What the task requires: Check every line of the following material for the word "both", then say how many have it, with no other words.

Provided data:

-*-

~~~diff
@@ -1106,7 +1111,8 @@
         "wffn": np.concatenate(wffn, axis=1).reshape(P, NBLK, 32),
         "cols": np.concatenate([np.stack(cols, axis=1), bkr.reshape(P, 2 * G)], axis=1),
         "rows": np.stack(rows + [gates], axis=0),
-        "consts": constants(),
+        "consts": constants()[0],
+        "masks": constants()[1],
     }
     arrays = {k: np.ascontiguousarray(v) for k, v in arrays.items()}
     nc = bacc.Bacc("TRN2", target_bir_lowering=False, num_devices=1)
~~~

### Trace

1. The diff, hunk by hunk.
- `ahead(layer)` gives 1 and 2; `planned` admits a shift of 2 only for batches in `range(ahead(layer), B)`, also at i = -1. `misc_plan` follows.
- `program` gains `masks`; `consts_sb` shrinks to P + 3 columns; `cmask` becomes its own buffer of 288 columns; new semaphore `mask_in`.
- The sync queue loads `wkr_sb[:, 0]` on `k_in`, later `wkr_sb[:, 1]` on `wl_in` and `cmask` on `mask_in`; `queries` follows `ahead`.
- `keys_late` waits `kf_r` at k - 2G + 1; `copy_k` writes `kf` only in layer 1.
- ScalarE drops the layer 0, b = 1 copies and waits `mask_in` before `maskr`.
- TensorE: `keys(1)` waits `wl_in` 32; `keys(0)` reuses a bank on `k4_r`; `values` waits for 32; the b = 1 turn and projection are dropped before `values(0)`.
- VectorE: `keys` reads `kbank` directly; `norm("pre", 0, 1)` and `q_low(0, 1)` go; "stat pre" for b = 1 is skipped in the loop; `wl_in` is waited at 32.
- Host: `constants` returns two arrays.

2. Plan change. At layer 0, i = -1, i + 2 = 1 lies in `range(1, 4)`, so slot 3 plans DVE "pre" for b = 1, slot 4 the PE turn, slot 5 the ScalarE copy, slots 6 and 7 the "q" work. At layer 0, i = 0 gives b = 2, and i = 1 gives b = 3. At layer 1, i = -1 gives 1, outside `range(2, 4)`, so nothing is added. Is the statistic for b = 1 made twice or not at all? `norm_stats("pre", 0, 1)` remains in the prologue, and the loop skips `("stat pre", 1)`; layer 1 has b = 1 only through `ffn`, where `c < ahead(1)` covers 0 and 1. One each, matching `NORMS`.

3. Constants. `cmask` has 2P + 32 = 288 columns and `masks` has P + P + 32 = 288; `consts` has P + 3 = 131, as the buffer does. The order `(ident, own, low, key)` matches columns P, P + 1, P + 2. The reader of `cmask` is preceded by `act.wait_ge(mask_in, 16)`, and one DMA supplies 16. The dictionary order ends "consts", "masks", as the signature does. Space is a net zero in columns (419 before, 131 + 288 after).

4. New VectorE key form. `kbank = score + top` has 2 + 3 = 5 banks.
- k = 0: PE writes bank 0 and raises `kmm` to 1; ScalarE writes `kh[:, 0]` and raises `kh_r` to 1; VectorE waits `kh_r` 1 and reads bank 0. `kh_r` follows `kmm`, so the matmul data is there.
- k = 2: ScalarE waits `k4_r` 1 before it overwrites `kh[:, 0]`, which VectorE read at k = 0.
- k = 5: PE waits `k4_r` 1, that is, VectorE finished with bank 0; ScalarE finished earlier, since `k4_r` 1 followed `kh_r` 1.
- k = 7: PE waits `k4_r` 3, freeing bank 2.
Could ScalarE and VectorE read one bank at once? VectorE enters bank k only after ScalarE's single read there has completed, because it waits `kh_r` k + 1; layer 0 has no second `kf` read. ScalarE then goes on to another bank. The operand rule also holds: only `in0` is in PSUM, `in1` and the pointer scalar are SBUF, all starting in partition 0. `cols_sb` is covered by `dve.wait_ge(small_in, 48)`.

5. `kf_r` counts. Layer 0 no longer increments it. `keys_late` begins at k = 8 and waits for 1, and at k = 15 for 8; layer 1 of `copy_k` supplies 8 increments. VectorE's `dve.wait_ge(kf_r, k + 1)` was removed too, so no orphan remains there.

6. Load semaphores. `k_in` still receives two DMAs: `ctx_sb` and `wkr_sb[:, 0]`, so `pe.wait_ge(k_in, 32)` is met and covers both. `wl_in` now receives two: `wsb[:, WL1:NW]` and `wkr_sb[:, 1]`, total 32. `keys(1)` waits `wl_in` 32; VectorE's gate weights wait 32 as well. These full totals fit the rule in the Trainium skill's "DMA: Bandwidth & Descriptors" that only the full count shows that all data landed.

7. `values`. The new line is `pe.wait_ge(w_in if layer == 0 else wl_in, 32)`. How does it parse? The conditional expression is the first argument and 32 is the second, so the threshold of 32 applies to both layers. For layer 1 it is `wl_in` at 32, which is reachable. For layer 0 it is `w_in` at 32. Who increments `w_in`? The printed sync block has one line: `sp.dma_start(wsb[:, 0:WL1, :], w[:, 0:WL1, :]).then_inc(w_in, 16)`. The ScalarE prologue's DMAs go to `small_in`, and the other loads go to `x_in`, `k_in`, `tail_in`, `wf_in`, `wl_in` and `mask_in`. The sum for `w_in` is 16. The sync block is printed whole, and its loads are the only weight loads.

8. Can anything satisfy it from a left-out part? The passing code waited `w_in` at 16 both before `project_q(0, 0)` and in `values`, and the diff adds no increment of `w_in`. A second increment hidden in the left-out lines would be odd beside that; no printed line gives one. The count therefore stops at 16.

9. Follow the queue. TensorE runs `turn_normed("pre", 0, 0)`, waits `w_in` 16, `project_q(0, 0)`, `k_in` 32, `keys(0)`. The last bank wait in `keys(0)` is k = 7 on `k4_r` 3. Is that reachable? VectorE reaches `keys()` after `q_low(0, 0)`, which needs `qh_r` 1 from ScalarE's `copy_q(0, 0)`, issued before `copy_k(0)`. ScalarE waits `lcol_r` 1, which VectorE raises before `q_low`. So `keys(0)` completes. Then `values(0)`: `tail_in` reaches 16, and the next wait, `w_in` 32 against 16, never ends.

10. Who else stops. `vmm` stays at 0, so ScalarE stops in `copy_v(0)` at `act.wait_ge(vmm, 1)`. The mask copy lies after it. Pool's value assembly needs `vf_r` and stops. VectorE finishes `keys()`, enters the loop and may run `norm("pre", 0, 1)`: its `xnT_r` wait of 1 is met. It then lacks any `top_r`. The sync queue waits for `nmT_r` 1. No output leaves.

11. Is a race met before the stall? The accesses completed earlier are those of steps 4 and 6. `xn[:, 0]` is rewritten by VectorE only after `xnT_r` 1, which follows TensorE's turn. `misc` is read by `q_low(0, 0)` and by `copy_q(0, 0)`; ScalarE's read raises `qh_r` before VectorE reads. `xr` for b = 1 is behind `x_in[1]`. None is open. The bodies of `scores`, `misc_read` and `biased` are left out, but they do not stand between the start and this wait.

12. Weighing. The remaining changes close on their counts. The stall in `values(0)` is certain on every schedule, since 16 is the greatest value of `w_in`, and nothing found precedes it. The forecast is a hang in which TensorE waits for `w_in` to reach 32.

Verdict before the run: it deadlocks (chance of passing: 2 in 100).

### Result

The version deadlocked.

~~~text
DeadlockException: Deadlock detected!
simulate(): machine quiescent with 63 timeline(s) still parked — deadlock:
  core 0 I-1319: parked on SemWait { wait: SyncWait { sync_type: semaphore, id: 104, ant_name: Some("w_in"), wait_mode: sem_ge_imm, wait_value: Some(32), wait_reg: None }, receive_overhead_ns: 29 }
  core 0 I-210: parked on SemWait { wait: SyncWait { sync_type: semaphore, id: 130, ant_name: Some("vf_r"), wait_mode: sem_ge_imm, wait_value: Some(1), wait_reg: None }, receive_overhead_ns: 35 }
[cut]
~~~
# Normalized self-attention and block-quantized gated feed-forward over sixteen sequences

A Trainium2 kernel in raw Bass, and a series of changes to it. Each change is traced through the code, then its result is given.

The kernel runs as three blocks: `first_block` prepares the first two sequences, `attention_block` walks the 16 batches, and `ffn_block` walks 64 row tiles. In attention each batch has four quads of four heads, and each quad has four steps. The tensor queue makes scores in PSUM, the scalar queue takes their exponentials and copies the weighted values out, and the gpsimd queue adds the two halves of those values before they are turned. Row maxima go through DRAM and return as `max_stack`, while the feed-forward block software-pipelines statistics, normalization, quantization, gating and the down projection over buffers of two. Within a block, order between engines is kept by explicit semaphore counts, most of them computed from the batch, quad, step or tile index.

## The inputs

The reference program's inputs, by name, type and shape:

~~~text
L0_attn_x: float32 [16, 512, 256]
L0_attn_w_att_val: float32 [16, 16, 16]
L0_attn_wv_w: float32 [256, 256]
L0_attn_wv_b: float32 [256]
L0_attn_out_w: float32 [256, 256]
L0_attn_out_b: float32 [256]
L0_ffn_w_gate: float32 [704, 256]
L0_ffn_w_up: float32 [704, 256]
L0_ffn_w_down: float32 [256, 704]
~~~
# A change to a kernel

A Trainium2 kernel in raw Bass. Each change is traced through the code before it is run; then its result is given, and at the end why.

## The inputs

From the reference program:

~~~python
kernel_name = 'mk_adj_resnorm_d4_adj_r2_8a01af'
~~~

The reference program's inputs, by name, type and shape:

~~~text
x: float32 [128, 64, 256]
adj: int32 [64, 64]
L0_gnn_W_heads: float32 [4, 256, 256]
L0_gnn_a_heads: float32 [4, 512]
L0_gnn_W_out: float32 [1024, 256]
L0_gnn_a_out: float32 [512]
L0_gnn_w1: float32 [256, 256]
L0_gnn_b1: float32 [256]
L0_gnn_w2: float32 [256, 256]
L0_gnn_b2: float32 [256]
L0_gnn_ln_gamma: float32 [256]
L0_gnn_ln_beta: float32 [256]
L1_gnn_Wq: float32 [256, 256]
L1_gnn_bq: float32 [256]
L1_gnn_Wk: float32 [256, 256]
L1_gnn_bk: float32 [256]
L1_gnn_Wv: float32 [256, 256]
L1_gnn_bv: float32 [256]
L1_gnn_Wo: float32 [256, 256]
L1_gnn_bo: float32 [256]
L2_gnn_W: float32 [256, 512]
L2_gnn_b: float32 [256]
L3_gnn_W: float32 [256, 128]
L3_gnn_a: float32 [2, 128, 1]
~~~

-*-

Task response: 3